Page last updated at 13:36 GMT, Tuesday, 2 June 2009 14:36 UK

In search of Europe: Italy

Illegal immigration is making Italians look to the EU for action, the BBC's Jonny Dymond reports, as he tours the continent ahead of this week's European elections.

BBC correspondent Jonny Dymond

I'm Jonny Dymond and I've said goodbye to the BBC Brussels bureau for the next few weeks. I'll be taking the temperature in nine EU member states before the European Parliament elections on 4-7 June. I'm going to ask voters what they think of the EU and what their priorities are. Join me on the trip!

On a warm summer's day, the thunder clouds banished from the northern Italian sky, the sunshine pours down on a park in Verona. For hours people stream from the city towards a large field.

The field is lined with stalls representing maybe more than two dozen countries - Thailand, Guyana, Congo, Brazil, the Philippines, and Nigeria are amongst those represented.

At the front of the field a stage has been built and bands from South America play, dancers go through their routines and, to the cheerful exhortations of organisers, the flags of countries not normally seen or heard of in Italy - or for that matter in much of the European Union - are paraded in front of the swelling crowd.

This is the Festa dei Popoli, a celebration of global diversity, held in town and cities across Italy every year.
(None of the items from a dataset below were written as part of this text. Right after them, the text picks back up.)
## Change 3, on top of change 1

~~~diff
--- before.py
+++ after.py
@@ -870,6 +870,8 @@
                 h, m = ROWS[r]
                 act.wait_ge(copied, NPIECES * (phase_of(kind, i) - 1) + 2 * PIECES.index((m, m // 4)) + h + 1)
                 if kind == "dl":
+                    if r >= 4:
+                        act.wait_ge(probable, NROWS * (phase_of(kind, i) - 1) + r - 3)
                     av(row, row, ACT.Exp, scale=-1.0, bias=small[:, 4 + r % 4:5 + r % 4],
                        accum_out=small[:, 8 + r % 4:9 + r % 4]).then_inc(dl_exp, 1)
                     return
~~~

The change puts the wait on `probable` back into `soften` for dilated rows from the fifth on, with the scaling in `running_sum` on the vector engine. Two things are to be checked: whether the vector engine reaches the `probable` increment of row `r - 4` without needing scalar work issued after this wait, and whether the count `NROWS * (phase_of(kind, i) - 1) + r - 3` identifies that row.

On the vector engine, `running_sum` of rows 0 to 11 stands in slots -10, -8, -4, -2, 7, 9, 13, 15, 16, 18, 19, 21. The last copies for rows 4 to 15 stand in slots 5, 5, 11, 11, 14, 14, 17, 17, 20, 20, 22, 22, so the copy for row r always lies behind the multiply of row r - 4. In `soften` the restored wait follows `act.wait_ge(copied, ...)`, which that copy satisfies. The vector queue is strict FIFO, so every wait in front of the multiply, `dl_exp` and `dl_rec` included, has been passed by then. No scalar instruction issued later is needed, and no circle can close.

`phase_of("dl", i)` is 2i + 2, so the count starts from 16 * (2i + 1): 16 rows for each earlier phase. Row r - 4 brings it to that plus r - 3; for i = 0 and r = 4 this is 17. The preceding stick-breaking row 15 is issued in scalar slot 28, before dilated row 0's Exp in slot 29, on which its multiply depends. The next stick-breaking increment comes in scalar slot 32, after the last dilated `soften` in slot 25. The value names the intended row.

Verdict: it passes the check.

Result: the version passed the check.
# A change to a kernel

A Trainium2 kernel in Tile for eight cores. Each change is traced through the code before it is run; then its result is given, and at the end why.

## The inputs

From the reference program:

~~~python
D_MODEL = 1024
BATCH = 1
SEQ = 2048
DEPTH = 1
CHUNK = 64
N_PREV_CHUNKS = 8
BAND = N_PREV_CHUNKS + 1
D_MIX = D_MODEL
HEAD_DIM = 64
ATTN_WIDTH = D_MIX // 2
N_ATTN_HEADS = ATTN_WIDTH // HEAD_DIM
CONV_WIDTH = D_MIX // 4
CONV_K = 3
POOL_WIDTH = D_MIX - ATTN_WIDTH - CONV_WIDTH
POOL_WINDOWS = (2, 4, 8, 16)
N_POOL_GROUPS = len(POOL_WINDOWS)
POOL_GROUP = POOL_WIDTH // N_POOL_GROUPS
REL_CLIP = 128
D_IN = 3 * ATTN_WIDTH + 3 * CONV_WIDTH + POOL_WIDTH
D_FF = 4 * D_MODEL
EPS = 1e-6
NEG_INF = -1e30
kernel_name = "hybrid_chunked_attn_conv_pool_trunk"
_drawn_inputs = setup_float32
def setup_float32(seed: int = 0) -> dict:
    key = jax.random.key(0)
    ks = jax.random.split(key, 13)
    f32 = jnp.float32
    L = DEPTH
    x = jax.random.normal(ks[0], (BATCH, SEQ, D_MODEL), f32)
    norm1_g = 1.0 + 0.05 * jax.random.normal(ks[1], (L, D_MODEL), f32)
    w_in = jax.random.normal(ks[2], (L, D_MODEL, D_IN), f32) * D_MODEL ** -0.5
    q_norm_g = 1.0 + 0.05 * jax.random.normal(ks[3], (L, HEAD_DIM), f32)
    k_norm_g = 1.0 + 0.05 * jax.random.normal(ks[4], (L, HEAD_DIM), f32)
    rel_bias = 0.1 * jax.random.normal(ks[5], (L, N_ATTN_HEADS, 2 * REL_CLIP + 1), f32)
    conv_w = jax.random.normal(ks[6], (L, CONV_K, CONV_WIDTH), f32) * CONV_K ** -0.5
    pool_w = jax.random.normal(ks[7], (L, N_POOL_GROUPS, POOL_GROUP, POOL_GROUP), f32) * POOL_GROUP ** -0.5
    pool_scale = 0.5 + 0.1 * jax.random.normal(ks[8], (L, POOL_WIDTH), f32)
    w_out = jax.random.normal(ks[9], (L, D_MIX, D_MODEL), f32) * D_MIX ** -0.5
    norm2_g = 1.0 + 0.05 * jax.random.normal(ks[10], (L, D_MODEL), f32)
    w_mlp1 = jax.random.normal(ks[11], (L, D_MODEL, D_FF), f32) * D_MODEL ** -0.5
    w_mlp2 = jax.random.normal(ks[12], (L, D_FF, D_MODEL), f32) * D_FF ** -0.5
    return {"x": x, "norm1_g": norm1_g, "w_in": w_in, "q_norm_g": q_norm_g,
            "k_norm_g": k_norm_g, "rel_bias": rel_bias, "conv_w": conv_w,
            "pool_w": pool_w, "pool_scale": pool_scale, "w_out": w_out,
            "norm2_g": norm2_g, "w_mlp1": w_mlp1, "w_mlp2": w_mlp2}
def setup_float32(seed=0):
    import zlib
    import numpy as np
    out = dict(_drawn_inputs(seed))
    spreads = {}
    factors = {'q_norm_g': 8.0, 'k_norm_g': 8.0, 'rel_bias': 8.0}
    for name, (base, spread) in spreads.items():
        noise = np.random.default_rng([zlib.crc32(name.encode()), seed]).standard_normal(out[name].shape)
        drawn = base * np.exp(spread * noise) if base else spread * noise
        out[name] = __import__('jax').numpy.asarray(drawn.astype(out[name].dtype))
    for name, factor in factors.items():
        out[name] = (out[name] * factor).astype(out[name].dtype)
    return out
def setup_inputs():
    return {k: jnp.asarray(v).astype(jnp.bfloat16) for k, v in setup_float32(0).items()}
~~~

One of its organisers is Padre Fabrizio Colombo, a former missionary priest in Africa.

Padre Fabrizio
Padre Fabrizio celebrates diversity and encourages Italians to do likewise

He acknowledges the festival's good luck with the weather, explaining that it always seems to work like this, looking up into the skies and saying cheekily that "He" looks after the event.

"It's a day," Padre Fabrizio explains, "where we enjoy the cultures of others".

The day has a curiously un-Italian feel to it, with its overt display of diversity. For hundreds of years Italy has been an emigrant country; now it is learning to deal with the presence of many other races and cultures within its borders.

"I don't think it is a problem," says the Padre. "There are these two faces. On the people's side, we are ready to welcome. But unfortunately we are experiencing a political situation which sees immigration as an enemy - which it is not, actually."

Others out enjoying the sunshine are not so sure. An hour's drive away, in the town of Trento, those in the little town centre park mention immigration as a problem time and time again, when asked what's important about the upcoming election.

Northern Italy has traditionally been the great engine of Italian growth, sucking up manpower from the poorer South. Now that sucking sound has been heard over the other side of the Mediterranean, drawing hundreds of thousands of immigrants a year across the sea to what must seem like astonishing riches.

Paolo Fontaneri
This fruit seller says politicians must do more to tackle illegal immigration

Some of them are to be seen in the park, some without papers, many now without work. They sit, sleep and chat a few yards away from a sprinkling of stalls selling farm produce in the heat.

Behind a raspberry and strawberry stall Paolo Fontaneri, 64, hands over punnets and takes in cash. Decades ago, he says, he worked as a steward aboard the same cruise ship as Silvio Berlusconi, then a singer, now Italian prime minister. His one-time shipmate will get Paolo's vote come the elections this week.

"We need to fix the problem of immigration. Here in Italy a lot of people are coming with no documents at all. We do need foreign labour here in Italy. But they must be legal. They shouldn't be here looking for jobs for months. This is wrong."

Immigration is not the only issue in town. The economy and the environment are also mentioned, as is the need for greater European unity. There is still an enthusiasm for the EU amongst citizens of this founder-nation, that has been absent in so many other places I've visited.

But no single issue comes up as often as the need for controls on immigration. And many people see immigration as an EU responsibility. If necessary, a fair few people venture, the EU should get more powers to deal with the issue.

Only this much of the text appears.